0xNyk/council-of-high-intelligence: Trending on GitHub

Council of High Intelligence

18 AI personas deliberate your hardest decisions across multiple LLM providers. One command.

Table of Contents

Quickstart

Why This Works

The 18 Council Members

Three Deliberation Modes

Multi-Provider Auto-Routing

Deliberation Protocol

Installation

Requirements

Contributing

Support the Project

Quickstart

Claude Code

git clone https://github.com/0xNyk/council-of-high-intelligence.git cd council-of-high-intelligence ./install.sh

Then in Claude Code:

/council Should we open-source our agent framework? /council --quick Should we add caching here? /council --duo Should we use microservices or monolith?

Codex

git clone https://github.com/0xNyk/council-of-high-intelligence.git cd council-of-high-intelligence ./install.sh --codex

Then in Codex:

/council Should we open-source our agent framework? /council --quick Should we add caching here? /council --duo Should we use microservices or monolith?

Why This Works

A single LLM gives you one reasoning path dressed up as confidence.
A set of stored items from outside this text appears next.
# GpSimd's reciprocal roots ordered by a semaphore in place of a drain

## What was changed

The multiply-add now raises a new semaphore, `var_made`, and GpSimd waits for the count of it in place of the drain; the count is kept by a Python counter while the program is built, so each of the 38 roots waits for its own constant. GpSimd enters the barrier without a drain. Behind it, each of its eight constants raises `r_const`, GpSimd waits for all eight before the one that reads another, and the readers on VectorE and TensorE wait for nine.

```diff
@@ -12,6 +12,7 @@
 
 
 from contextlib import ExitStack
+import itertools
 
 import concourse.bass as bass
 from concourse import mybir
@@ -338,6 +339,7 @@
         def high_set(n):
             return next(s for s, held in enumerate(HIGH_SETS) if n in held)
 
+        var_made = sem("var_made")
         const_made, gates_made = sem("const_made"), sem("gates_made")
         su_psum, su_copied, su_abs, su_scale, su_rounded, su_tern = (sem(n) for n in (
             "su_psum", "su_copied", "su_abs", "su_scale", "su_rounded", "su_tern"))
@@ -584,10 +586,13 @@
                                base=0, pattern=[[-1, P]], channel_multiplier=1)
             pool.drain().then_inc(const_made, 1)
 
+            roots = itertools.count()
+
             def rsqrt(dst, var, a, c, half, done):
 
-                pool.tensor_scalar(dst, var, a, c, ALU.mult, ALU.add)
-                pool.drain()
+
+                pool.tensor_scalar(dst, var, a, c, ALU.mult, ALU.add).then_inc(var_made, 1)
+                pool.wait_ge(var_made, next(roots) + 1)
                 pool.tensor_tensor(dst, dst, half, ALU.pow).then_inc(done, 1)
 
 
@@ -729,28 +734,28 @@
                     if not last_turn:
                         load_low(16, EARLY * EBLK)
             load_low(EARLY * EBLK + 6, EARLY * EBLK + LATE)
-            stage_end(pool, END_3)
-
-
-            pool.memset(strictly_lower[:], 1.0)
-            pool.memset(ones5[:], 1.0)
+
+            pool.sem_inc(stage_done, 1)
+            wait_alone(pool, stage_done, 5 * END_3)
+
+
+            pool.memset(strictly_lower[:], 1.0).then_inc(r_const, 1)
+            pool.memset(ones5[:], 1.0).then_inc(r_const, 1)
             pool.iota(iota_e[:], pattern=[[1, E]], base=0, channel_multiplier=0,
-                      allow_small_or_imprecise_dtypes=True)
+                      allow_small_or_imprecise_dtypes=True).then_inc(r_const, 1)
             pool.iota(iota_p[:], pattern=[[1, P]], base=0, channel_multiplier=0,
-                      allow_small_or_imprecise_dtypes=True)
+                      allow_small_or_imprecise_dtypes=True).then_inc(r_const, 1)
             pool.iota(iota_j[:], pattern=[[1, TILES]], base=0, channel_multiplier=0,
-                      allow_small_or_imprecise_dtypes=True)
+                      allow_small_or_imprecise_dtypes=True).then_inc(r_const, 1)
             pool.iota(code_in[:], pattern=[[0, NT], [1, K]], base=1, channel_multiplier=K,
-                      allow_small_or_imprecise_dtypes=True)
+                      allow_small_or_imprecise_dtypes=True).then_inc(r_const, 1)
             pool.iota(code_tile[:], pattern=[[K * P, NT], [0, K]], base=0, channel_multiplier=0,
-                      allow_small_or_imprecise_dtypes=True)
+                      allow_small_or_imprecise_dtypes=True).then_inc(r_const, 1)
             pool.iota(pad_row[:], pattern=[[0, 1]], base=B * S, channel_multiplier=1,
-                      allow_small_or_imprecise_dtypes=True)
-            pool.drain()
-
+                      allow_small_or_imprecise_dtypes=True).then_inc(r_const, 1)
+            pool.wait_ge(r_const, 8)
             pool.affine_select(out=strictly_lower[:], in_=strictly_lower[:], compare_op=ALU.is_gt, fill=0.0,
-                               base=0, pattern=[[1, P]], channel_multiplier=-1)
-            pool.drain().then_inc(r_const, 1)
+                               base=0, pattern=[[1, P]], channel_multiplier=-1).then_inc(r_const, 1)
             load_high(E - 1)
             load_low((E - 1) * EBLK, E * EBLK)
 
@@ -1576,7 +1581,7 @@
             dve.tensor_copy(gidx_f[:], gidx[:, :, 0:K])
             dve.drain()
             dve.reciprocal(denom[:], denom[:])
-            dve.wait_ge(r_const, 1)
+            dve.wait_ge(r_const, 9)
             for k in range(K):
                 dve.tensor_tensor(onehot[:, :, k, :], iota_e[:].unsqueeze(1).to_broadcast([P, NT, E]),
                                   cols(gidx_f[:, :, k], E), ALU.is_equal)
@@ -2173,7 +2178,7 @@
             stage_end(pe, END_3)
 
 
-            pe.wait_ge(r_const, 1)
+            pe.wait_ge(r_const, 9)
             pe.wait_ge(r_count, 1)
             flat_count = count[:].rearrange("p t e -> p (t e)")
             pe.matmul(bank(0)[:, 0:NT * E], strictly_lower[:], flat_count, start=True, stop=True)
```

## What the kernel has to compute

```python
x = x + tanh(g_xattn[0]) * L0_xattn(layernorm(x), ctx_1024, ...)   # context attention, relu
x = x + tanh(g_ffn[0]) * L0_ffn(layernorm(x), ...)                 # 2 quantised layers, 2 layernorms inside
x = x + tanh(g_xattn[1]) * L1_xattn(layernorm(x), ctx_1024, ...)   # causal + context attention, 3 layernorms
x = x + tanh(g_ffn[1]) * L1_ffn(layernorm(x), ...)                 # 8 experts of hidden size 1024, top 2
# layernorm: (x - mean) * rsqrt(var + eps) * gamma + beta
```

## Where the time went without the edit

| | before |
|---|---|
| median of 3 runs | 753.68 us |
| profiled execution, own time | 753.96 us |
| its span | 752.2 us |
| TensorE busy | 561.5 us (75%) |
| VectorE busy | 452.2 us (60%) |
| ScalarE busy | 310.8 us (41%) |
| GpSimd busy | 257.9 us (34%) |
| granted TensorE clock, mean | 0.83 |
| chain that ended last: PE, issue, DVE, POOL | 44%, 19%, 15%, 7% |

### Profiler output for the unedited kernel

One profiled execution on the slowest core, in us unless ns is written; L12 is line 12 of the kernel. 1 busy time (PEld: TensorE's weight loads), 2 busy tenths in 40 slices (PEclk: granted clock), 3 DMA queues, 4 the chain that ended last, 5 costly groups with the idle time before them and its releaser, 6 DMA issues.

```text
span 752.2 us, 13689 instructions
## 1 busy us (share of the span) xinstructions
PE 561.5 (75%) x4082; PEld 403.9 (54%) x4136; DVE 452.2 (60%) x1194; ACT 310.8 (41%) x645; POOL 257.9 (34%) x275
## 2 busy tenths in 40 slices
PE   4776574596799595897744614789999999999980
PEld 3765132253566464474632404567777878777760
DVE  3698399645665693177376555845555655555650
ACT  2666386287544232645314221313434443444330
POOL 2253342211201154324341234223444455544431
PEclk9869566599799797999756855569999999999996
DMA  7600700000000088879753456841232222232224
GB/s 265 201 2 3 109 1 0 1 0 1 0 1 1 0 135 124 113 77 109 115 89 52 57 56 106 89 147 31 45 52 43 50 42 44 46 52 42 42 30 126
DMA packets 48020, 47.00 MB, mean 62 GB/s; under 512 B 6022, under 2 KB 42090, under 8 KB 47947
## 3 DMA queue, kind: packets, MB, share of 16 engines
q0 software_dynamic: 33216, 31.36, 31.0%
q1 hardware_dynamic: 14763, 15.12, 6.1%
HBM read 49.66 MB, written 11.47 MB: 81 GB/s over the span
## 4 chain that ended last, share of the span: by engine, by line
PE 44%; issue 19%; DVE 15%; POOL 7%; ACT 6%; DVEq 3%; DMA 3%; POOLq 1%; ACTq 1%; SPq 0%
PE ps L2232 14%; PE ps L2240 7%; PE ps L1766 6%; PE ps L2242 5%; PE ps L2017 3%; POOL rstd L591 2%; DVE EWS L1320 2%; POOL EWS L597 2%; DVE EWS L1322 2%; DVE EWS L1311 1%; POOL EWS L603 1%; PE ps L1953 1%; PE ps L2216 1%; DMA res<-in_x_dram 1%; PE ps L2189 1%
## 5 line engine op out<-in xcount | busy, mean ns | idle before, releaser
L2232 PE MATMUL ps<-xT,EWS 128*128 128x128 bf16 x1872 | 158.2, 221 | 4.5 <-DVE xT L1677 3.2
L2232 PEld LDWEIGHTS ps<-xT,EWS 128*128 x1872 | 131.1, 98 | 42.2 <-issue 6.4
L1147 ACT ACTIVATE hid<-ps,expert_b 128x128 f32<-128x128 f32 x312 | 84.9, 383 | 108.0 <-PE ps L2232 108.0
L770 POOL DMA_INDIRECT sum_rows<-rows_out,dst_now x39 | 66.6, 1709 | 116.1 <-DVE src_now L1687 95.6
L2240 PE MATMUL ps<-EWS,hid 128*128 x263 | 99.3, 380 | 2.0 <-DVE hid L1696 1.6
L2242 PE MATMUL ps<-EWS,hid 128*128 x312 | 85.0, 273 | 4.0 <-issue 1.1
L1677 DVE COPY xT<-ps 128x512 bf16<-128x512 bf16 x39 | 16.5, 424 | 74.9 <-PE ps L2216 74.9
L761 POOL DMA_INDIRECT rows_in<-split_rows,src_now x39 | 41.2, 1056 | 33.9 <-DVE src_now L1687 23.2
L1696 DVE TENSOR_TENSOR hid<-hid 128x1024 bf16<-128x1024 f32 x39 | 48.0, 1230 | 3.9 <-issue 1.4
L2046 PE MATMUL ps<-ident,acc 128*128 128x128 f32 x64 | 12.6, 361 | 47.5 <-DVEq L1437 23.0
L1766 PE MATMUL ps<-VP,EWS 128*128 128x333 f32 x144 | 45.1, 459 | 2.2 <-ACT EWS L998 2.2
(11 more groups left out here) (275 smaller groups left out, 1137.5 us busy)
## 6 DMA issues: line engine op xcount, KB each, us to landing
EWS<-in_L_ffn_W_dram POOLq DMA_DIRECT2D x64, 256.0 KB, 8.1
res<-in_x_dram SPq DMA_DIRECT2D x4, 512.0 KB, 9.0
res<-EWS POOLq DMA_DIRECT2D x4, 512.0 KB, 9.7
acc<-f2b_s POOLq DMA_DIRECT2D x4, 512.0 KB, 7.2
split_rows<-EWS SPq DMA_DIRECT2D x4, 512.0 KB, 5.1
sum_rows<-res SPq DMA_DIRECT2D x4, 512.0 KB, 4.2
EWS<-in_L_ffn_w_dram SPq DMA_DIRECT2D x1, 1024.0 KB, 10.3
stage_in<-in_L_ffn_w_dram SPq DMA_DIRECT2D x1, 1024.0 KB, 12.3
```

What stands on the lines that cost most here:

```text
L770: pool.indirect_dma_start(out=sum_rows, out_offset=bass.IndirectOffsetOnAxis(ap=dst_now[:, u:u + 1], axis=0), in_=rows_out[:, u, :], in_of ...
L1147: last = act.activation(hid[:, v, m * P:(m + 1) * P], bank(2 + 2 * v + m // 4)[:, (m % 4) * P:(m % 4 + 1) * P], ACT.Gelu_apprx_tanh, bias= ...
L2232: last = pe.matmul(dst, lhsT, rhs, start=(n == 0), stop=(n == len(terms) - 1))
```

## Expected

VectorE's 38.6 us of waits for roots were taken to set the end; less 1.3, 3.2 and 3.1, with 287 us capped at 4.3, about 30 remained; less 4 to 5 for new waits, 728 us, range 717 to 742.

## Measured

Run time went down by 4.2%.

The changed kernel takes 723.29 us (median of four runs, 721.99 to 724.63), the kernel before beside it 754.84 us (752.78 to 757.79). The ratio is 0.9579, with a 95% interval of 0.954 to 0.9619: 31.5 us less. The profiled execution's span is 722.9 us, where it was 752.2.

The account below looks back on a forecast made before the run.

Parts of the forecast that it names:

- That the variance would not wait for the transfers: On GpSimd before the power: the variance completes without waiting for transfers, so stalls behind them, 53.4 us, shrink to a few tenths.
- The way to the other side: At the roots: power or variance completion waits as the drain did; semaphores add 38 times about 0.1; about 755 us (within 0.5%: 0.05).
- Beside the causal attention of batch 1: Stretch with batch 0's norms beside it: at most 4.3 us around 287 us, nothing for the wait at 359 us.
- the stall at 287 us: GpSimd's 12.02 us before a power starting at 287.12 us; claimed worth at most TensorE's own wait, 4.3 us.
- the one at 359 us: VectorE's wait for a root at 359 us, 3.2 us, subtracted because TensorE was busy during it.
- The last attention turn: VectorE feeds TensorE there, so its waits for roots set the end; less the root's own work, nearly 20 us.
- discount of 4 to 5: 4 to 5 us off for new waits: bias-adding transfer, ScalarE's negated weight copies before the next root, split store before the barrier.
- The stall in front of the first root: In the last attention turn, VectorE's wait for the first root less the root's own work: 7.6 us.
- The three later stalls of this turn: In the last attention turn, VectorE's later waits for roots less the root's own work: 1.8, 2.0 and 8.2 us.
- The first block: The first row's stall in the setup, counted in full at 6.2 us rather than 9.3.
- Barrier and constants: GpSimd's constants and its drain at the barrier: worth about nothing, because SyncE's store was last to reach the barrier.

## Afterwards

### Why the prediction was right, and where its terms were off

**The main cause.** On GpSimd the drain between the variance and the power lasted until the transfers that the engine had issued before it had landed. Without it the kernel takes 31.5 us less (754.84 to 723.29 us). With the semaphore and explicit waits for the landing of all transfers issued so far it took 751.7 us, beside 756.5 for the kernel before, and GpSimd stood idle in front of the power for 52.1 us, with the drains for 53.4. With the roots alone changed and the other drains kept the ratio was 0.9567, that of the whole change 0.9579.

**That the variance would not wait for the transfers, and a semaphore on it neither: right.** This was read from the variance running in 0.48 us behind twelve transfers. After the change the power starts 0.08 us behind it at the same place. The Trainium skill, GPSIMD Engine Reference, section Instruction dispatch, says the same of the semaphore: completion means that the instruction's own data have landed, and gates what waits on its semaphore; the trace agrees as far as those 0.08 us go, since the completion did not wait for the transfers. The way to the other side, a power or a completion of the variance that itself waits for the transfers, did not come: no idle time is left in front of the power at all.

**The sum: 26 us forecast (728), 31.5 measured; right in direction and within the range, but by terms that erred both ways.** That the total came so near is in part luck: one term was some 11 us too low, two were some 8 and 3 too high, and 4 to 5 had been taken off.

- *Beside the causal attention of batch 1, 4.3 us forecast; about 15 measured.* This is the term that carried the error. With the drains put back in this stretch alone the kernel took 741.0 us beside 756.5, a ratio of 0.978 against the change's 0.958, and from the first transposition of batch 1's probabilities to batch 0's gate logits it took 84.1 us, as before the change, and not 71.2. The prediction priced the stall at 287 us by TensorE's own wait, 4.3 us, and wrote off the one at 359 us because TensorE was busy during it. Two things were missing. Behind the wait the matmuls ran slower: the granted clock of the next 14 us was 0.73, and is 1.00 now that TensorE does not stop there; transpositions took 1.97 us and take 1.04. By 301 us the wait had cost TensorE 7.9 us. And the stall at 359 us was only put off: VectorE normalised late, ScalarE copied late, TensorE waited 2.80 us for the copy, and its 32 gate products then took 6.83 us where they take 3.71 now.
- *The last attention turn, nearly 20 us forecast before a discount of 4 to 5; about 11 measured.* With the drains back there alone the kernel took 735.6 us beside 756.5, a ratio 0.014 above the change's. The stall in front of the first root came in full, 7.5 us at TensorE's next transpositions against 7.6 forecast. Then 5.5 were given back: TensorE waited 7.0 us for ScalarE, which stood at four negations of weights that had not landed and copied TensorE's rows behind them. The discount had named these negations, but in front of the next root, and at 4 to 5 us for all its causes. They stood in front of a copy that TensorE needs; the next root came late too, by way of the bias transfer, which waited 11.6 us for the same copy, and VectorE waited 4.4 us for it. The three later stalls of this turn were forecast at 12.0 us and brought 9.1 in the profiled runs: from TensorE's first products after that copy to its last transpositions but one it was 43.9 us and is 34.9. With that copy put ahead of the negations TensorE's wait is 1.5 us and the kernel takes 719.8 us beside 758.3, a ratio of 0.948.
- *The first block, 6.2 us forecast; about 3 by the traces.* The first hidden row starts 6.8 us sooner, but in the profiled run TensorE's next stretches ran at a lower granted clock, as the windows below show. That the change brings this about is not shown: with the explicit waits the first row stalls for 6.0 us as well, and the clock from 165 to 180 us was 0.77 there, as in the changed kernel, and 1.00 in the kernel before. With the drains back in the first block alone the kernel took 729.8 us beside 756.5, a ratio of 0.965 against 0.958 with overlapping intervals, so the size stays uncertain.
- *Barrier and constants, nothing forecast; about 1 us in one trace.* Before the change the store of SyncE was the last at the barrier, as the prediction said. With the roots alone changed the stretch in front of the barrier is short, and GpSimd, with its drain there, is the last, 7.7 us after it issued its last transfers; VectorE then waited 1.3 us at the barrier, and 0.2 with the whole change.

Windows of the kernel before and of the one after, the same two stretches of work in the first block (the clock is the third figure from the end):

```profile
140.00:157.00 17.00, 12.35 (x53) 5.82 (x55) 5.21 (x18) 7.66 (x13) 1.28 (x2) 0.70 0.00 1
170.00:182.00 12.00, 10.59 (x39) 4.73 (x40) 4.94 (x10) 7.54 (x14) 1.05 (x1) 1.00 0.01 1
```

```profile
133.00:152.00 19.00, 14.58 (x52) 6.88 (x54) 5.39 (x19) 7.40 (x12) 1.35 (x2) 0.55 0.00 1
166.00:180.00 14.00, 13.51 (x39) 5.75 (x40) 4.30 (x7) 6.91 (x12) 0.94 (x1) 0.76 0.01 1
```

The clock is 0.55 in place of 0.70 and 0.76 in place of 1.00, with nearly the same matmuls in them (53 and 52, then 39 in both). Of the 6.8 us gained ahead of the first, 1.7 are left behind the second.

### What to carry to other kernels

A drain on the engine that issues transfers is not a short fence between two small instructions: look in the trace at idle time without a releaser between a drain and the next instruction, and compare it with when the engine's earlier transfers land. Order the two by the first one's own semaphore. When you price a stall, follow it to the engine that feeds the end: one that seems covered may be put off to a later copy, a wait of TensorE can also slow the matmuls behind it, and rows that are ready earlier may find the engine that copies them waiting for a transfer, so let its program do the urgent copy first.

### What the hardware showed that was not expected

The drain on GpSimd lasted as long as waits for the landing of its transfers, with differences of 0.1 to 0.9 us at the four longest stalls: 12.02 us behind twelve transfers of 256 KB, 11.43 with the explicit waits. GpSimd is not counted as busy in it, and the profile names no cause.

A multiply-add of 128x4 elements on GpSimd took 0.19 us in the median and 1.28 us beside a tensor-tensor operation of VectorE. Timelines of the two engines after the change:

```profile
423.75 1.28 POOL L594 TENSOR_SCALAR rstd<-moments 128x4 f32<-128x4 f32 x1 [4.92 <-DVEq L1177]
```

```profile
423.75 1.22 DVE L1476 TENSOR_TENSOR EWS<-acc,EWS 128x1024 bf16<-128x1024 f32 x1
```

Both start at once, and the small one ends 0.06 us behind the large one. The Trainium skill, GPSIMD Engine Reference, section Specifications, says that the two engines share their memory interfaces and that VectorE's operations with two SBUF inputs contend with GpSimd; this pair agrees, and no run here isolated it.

Ask it a hard question and you get a fluent, structured, wrong answer. The council gives you structured disagreement instead:

Get genuinely different perspectives — polarity pairs force real tension (Socrates destroys assumptions; Feynman rebuilds from first principles). Multi-provider routing spreads members across Claude, OpenAI, Gemini, and Ollama so you get actually different reasoning, not costume changes on one model

Catch wrong questions early — the Problem Restate Gate makes every member reframe the question before analysis begins. If 3 members restate your question differently, the question was the problem

Know what the council can't answer — verdicts lead with Unresolved Questions and Recommended Next Steps, not with confident-sounding consensus. What the council doesn't know matters more than where it agrees

Prevent groupthink — dissent quotas, novelty gates, and counterfactual prompts enforce genuine disagreement. If >70% agree too early, two members are forced to steelman the opposing view

Why not just ask Claude directly? A single prompt gives you one model's confident best guess. The council gives you 3-18 independent analyses from different intellectual traditions, forces them to challenge each other's claims, and synthesizes a verdict that surfaces disagreement rather than hiding it. It's the difference between asking one advisor and convening a board.

The 18 Council Members

Agent Figure Domain Default Model Polarity

council-aristotle Aristotle Categorization & structure opus Classifies everything

council-socrates Socrates Assumption destruction opus Questions everything

council-sun-tzu Sun Tzu Adversarial strategy sonnet Reads terrain & competition

council-ada Ada Lovelace Formal systems & abstraction sonnet What can/can't be mechanized

council-aurelius Marcus Aurelius Resilience & moral clarity opus Control vs acceptance

council-machiavelli Machiavelli Power dynamics & realpolitik sonnet How actors actually behave

council-lao-tzu Lao Tzu Non-action & emergence opus When less is more

council-feynman Feynman First-principles debugging sonnet Refuses unexplained complexity

council-torvalds Linus Torvalds Pragmatic engineering sonnet Ship it or shut up

council-musashi Miyamoto Musashi Strategic timing sonnet The decisive strike

council-watts Alan Watts Perspective & reframing opus Dissolves false problems

council-karpathy Andrej Karpathy Neural network intuition sonnet How models actually learn and fail

council-sutskever Ilya Sutskever Scaling frontier & AI safety opus When capability becomes risk

council-kahneman Daniel Kahneman Cognitive bias & decision science opus Your own thinking is the first error

council-meadows Donella Meadows Systems thinking & feedback loops sonnet Redesign the system, not the symptom

council-munger Charlie Munger Multi-model reasoning & economics sonnet Invert — what guarantees failure?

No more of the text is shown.